Additional phases covered setup improvements, inline guidance for first-time PCR users, and tooling for monitoring replication health over time. I proposed a set of metrics to collect at launch to give us a signal on which parts of the experience were causing friction drop-offs, failover initiation rates so that future iterations could be grounded in data rather than assumption.

The PM and engineering leads aligned on this sequencing. It was a practical negotiation: what had to be true for the API to ship without breaking trust, and what could follow once the core was solid.


Outcomes

The PCR API shipped. The UI work is in active development, tracking the phased plan.

Before this project, there was no shared model for how PCR should appear in the console. The journey map and the prioritized mockups gave the team — engineering, PM, and design — a concrete, agreed-upon picture of the feature across its full lifecycle. For a PM working primarily in the API layer, having that visual model changed how the conversations ran. UI implications that had been invisible became part of the planning process.

The PCR work also had a secondary impact: it was the direct catalyst for the Cluster Overview redesign. By stress-testing the overview page as a destination for PCR data, I surfaced a structural problem that the organization had been working around for years. Rather than continue to work around it, I used PCR as the forcing function to address it. Those two projects are now running in parallel and will ship in coordination.

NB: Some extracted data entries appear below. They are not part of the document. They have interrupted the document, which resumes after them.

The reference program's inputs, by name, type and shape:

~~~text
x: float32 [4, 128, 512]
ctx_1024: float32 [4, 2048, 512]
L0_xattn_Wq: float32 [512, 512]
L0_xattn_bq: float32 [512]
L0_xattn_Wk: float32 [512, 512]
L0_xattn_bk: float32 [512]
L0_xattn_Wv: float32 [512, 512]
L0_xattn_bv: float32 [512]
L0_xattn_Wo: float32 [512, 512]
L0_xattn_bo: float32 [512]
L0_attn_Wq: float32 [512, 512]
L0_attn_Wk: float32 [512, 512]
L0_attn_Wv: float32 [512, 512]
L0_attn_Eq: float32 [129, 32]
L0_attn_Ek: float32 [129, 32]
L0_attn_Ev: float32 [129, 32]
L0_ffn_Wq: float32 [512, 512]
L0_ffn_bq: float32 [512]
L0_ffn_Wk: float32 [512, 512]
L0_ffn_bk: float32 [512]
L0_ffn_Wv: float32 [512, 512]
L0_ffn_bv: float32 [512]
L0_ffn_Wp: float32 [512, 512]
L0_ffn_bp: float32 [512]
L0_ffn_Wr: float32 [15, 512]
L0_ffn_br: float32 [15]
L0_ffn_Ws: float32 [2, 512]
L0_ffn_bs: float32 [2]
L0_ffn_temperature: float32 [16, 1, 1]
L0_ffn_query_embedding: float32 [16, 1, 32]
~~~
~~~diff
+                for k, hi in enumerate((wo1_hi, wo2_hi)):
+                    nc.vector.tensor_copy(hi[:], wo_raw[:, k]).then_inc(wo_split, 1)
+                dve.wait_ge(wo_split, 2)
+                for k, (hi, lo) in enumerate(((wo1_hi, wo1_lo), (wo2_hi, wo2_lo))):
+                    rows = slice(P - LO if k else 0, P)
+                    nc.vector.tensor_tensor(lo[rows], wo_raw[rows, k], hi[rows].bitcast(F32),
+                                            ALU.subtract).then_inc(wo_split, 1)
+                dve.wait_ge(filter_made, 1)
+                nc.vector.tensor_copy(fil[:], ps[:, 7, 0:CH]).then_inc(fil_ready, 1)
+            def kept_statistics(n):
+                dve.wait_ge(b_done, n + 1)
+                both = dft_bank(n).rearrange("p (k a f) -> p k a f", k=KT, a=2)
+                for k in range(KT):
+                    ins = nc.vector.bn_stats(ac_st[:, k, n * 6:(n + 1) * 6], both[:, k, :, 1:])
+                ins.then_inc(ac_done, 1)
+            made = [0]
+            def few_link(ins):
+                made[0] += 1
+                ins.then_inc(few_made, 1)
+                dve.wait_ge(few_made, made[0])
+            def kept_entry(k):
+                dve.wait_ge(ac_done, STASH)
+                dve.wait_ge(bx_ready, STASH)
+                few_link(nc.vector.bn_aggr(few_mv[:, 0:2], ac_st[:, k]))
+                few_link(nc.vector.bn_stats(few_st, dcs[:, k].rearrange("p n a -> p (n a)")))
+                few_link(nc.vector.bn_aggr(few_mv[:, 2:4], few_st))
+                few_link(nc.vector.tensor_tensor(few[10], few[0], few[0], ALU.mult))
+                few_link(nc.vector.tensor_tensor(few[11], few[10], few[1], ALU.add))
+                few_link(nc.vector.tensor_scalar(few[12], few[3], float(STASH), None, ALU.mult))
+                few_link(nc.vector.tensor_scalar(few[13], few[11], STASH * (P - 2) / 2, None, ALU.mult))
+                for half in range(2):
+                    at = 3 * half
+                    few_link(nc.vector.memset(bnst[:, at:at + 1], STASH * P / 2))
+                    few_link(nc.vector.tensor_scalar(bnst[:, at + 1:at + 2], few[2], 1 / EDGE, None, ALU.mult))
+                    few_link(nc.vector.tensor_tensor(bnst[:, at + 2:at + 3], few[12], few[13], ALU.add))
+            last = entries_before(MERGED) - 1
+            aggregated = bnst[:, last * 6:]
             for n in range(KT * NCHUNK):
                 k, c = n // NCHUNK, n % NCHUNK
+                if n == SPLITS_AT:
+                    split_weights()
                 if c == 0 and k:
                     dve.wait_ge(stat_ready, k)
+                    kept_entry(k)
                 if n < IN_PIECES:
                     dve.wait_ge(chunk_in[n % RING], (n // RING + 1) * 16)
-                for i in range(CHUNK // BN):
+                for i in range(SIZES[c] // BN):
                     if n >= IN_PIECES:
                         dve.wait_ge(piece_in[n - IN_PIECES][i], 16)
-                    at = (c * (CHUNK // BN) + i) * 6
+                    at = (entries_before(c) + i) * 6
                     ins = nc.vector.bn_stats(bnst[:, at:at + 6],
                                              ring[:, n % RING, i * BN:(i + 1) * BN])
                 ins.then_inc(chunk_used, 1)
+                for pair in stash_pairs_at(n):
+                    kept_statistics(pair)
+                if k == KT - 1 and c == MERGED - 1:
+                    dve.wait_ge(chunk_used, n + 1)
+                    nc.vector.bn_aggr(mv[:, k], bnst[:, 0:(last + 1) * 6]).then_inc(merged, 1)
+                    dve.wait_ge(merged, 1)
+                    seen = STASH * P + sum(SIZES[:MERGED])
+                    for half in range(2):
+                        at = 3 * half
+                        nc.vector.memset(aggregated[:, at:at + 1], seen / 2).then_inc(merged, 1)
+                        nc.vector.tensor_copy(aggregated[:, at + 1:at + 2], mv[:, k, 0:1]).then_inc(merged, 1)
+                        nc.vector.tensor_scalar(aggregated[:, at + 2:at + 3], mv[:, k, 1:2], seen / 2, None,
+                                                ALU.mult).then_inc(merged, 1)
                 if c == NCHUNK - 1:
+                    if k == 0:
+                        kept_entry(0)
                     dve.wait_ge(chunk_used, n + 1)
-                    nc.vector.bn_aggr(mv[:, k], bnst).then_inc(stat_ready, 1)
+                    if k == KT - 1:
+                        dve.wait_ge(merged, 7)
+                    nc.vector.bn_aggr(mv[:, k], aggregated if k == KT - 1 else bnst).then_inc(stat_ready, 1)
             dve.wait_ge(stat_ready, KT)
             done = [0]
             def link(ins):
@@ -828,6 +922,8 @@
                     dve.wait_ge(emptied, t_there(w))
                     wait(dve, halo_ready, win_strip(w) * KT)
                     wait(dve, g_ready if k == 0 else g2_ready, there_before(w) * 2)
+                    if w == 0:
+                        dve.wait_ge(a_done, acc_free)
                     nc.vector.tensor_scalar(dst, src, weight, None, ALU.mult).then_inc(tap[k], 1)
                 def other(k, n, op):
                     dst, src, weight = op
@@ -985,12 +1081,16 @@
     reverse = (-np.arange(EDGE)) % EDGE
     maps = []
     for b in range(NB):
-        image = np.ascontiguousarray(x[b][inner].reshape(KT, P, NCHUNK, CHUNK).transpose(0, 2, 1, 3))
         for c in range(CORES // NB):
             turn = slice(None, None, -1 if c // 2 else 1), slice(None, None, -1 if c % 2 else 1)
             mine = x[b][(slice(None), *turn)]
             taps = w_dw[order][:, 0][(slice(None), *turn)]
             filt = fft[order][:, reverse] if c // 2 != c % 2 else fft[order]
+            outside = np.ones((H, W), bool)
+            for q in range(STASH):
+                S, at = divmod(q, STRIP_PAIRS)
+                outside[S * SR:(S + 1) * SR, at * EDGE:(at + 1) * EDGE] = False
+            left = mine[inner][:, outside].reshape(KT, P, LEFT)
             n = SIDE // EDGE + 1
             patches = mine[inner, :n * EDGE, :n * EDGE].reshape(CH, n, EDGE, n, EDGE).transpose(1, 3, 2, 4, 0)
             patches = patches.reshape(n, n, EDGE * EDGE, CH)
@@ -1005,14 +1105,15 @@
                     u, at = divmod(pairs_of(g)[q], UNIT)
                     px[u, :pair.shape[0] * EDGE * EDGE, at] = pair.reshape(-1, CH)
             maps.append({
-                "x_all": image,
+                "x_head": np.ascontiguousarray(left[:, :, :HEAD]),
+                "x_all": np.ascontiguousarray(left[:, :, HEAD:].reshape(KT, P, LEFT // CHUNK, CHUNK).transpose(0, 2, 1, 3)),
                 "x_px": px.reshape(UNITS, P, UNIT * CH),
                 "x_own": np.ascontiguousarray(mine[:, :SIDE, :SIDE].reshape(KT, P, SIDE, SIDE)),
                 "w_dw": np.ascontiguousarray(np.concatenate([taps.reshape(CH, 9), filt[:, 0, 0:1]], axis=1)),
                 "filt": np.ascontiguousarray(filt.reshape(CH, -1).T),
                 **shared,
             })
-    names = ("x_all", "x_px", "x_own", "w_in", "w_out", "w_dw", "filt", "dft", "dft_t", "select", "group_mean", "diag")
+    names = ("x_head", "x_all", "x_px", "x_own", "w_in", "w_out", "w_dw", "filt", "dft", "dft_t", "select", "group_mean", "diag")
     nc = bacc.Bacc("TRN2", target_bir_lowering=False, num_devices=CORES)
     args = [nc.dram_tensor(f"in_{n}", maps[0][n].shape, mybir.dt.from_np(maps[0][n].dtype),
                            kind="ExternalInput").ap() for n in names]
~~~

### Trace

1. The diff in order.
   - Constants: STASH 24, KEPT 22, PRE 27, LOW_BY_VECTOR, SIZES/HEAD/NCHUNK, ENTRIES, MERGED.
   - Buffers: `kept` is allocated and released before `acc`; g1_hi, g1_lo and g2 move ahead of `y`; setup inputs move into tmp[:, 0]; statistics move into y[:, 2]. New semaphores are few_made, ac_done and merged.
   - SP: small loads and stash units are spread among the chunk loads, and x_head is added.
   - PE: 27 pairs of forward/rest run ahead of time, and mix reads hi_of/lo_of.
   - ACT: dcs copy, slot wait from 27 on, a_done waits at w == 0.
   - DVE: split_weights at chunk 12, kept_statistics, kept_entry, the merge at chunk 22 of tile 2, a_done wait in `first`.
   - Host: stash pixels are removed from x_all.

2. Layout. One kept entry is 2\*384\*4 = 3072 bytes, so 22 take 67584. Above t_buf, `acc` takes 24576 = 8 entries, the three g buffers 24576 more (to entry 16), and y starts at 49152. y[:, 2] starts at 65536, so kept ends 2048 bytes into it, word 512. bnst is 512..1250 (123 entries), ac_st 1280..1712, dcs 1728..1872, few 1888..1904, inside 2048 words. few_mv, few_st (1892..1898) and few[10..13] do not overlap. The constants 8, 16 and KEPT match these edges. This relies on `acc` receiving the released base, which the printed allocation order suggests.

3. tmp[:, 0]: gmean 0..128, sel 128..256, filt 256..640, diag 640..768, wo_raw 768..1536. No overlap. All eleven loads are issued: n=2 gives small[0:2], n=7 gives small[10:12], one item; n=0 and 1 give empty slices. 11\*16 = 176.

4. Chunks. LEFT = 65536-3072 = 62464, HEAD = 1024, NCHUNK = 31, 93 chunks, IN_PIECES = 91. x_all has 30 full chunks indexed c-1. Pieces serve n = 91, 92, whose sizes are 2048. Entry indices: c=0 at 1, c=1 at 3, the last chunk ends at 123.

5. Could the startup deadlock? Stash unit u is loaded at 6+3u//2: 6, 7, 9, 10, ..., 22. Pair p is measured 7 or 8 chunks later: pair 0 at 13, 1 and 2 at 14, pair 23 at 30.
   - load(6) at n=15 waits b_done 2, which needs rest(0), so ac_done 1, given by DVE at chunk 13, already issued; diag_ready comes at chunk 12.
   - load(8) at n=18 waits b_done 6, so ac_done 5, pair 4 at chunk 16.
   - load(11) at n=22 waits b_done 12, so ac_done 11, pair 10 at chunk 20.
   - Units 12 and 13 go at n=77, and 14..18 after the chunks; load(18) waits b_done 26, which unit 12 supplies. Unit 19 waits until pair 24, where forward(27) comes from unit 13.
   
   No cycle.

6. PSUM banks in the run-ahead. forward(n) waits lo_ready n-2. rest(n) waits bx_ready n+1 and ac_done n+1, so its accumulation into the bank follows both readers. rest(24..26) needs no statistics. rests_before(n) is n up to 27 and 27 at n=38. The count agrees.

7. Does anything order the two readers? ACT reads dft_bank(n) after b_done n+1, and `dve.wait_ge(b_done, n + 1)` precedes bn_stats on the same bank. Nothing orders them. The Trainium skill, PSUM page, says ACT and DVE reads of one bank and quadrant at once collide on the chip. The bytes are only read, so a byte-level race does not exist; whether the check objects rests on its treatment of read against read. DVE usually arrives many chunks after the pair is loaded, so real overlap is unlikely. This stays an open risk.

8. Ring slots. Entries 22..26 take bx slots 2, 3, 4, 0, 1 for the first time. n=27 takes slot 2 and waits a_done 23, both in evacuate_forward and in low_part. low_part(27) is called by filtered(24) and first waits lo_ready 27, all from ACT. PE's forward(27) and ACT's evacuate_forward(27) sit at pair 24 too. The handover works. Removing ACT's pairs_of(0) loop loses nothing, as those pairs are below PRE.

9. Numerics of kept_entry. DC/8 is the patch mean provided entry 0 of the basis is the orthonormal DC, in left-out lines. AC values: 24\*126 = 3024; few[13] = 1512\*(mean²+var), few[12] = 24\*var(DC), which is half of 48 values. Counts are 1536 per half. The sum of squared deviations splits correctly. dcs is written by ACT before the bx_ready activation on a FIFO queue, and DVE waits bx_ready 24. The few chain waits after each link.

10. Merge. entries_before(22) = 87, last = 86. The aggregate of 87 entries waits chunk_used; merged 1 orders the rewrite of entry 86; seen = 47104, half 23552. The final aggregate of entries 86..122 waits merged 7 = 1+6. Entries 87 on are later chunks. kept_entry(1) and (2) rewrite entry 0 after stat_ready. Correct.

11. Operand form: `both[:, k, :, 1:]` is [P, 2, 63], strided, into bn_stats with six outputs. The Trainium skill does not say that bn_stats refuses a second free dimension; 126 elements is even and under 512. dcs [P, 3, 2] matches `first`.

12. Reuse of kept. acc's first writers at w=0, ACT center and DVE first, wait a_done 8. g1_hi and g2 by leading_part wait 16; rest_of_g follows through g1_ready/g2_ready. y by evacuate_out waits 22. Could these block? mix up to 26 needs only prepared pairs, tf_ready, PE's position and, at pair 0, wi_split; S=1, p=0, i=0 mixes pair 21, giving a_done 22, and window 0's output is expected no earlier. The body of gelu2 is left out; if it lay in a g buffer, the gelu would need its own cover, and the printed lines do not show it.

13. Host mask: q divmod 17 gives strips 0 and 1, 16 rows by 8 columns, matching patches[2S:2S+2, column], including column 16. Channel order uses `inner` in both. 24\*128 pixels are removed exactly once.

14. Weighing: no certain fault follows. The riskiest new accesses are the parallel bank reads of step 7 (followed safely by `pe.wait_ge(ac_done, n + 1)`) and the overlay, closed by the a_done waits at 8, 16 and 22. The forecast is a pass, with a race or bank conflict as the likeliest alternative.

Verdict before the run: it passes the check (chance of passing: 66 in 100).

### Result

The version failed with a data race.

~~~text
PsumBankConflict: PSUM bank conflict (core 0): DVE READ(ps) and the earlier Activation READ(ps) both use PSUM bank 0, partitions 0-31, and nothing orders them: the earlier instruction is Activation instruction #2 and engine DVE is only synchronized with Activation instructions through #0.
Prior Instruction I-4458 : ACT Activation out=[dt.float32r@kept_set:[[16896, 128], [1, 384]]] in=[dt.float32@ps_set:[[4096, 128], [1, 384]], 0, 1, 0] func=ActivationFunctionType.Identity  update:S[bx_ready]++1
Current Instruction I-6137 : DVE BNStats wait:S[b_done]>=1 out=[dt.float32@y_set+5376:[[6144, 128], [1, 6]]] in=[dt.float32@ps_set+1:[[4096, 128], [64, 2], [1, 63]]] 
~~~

The instrumentation proposal — collecting time-on-page and interaction data for the new PCR surfaces — is also in plan, which means we'll have a clean before/after signal to evaluate whether the phased rollout is achieving its goals.


What I’d do differently

If I were doing this project today, I would incorporate AI earlier in the workflow to accelerate exploration and iteration.

I’d use AI-assisted synthesis to summarize technical documentation, identify workflow edge cases, and rapidly generate early journey maps and relationship models. This would allow me to spend less time constructing foundational artifacts manually and more time validating operational assumptions with Users and stakeholders.

I would also use AI to expand exploratory design work by quickly generating alternative representations of the Primary/Standby relationship and stress-testing workflows through heuristic analysis before User research.

That said, the most critical parts of the project, defining the operational model, identifying the core User confusion around standby behavior, and aligning teams around long-term workflow implications still depended heavily on human judgment, facilitation, and systems thinking.